Output exactly what appears from the line containing "15. Space per" to the end of the data below, and nothing more.

(Extracted records begins)

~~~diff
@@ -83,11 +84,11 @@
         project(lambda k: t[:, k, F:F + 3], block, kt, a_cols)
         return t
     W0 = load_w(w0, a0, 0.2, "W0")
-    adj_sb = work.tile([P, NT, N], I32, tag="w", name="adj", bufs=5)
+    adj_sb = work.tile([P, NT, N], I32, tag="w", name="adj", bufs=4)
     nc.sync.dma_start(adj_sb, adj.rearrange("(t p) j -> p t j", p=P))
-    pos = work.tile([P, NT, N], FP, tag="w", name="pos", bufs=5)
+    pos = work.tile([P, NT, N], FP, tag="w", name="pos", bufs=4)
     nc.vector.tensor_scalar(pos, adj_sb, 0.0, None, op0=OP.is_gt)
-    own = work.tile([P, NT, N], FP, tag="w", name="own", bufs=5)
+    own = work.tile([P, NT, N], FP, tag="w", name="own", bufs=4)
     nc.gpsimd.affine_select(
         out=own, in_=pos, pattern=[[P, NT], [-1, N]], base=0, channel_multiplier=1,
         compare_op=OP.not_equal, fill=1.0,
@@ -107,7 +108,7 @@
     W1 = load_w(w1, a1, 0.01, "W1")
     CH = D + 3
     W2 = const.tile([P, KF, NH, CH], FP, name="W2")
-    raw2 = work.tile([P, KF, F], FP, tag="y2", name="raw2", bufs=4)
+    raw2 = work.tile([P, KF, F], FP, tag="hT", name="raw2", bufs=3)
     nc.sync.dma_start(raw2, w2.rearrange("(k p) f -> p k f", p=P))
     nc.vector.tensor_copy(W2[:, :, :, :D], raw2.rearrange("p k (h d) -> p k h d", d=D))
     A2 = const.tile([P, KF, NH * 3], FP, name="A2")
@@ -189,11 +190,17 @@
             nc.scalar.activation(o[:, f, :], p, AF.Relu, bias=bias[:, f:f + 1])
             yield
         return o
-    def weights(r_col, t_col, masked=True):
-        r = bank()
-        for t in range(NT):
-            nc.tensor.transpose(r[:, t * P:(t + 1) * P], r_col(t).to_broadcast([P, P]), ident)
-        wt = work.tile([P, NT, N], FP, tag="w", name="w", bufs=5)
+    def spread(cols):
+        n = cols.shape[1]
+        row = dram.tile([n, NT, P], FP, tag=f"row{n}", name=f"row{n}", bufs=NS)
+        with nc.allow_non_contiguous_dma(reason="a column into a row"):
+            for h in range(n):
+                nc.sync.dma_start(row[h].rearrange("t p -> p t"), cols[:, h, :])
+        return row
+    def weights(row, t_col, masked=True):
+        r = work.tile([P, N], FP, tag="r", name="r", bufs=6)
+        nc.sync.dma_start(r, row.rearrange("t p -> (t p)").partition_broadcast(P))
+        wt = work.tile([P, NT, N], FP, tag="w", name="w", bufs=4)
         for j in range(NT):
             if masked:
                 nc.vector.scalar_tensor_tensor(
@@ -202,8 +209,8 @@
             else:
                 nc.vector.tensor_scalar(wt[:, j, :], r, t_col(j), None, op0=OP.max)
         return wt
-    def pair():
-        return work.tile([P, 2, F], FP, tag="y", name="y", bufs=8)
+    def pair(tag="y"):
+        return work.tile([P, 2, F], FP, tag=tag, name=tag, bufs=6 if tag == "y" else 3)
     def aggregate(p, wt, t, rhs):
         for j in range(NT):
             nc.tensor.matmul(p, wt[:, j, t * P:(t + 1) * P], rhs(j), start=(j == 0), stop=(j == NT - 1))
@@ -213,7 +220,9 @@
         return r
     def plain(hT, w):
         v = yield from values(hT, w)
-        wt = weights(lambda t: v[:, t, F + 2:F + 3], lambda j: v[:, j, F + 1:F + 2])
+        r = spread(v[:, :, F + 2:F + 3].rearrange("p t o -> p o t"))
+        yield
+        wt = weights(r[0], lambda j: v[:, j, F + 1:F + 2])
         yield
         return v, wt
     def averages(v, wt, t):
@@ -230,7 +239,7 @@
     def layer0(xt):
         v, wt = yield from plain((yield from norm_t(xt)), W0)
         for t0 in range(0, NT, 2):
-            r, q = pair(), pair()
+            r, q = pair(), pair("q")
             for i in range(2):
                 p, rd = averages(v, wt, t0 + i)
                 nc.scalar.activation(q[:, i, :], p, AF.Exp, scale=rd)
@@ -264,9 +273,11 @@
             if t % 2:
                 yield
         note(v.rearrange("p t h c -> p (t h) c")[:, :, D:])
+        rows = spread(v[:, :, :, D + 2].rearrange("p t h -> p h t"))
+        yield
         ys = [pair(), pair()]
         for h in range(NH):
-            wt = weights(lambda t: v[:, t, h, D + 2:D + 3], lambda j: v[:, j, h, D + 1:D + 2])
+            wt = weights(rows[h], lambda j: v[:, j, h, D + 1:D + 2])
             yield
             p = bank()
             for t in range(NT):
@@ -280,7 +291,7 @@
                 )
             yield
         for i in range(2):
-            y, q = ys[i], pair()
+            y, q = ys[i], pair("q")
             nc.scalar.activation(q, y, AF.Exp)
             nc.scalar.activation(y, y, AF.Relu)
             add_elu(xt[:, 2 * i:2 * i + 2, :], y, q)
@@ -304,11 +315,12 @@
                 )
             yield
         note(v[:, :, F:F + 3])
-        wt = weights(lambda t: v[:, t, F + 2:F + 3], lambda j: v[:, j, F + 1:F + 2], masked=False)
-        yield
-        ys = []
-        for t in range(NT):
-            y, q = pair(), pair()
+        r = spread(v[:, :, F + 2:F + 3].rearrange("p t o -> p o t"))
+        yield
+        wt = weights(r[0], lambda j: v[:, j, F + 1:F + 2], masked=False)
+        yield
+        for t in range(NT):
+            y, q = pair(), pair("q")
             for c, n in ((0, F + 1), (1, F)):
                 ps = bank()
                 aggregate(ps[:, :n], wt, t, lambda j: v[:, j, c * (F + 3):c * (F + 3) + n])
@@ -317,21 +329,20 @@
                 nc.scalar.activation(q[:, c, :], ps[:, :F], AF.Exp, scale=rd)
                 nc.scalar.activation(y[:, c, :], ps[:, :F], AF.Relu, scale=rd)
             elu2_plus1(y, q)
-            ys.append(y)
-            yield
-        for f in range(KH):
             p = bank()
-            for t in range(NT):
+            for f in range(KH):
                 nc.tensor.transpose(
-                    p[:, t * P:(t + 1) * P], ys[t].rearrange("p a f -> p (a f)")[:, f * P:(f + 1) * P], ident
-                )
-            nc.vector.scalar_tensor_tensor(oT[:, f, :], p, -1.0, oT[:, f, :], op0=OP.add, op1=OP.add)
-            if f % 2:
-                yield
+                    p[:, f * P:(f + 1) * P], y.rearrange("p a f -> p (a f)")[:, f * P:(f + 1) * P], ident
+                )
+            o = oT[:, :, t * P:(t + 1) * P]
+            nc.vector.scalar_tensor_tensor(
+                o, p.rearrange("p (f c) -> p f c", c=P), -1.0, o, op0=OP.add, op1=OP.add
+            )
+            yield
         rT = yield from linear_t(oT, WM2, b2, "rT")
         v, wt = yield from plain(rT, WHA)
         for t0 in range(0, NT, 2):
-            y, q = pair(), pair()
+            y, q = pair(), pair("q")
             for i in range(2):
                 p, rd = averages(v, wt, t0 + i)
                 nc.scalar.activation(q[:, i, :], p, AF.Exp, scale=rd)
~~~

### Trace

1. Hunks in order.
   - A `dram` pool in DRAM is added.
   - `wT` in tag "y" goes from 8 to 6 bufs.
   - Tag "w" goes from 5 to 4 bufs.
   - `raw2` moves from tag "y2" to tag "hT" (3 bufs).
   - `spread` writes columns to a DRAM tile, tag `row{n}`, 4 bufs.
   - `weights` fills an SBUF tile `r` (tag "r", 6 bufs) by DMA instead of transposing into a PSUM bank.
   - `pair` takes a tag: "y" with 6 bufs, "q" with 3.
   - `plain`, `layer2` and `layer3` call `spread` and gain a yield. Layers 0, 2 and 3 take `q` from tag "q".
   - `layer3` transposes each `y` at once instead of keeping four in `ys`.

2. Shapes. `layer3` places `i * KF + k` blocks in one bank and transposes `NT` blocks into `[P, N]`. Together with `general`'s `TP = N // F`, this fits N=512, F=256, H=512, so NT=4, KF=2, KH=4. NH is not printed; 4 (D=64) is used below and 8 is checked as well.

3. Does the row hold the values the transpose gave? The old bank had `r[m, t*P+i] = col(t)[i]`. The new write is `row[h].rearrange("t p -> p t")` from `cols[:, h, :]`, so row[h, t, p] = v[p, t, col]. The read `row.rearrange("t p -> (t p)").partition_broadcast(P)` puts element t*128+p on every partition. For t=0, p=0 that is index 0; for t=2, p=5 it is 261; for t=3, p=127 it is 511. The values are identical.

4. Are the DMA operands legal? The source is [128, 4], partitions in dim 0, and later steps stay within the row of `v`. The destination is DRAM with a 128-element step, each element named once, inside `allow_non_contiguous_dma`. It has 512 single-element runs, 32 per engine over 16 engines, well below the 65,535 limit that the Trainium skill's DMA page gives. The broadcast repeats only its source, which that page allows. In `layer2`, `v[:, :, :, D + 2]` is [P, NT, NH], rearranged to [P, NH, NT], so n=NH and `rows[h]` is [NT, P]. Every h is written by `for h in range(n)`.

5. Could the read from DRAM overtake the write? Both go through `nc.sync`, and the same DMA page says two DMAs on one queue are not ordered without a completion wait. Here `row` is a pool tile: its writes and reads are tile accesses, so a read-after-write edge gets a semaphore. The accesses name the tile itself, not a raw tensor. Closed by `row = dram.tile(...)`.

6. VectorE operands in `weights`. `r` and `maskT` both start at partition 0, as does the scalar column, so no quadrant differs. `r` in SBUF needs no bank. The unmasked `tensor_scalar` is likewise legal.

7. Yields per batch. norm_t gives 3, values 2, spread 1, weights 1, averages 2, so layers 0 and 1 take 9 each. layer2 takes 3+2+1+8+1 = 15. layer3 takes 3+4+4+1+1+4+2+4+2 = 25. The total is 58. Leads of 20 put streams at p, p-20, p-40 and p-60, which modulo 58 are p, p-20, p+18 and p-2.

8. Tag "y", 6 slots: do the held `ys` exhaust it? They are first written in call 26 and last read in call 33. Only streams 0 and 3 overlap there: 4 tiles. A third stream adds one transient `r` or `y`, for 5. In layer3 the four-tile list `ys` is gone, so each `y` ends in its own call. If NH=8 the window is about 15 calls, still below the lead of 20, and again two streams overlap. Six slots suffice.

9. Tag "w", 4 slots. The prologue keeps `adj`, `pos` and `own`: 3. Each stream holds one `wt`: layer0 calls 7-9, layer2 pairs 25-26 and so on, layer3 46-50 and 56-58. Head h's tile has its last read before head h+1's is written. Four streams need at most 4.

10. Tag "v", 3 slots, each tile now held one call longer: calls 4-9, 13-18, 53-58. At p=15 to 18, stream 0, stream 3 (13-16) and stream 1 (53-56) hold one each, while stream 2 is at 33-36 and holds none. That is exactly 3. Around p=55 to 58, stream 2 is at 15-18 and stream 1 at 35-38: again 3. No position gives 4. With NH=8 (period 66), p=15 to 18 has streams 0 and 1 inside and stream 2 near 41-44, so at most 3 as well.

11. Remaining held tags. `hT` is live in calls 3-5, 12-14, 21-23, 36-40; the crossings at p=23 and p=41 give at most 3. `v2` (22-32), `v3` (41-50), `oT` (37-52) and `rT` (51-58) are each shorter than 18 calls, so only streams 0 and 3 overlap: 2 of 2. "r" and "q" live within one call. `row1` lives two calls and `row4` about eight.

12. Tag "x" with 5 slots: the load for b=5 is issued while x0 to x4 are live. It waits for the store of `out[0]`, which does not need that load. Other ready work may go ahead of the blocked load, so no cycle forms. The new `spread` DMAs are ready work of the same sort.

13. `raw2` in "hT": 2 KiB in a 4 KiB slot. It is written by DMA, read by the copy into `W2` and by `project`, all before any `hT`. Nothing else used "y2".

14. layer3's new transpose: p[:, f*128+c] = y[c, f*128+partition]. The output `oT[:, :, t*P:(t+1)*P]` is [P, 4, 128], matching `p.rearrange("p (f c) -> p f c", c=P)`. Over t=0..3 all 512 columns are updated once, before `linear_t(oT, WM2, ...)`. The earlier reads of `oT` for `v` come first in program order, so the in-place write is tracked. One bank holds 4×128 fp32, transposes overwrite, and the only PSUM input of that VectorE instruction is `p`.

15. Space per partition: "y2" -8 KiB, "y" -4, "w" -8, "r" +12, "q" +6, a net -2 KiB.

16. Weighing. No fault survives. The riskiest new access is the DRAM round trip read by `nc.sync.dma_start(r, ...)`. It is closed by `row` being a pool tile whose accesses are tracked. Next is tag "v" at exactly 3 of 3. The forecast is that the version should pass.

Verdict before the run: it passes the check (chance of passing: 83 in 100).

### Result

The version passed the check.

(Extracted records ends)

**Answer to this problem**:
15. Space per partition: "y2" -8 KiB, "y" -4, "w" -8, "r" +12, "q" +6, a net -2 KiB.

16. Weighing. No fault survives. The riskiest new access is the DRAM round trip read by `nc.sync.dma_start(r, ...)`. It is closed by `row` being a pool tile whose accesses are tracked. Next is tag "v" at exactly 3 of 3. The forecast is that the version should pass.

Verdict before the run: it passes the check (chance of passing: 83 in 100).

### Result

The version passed the check.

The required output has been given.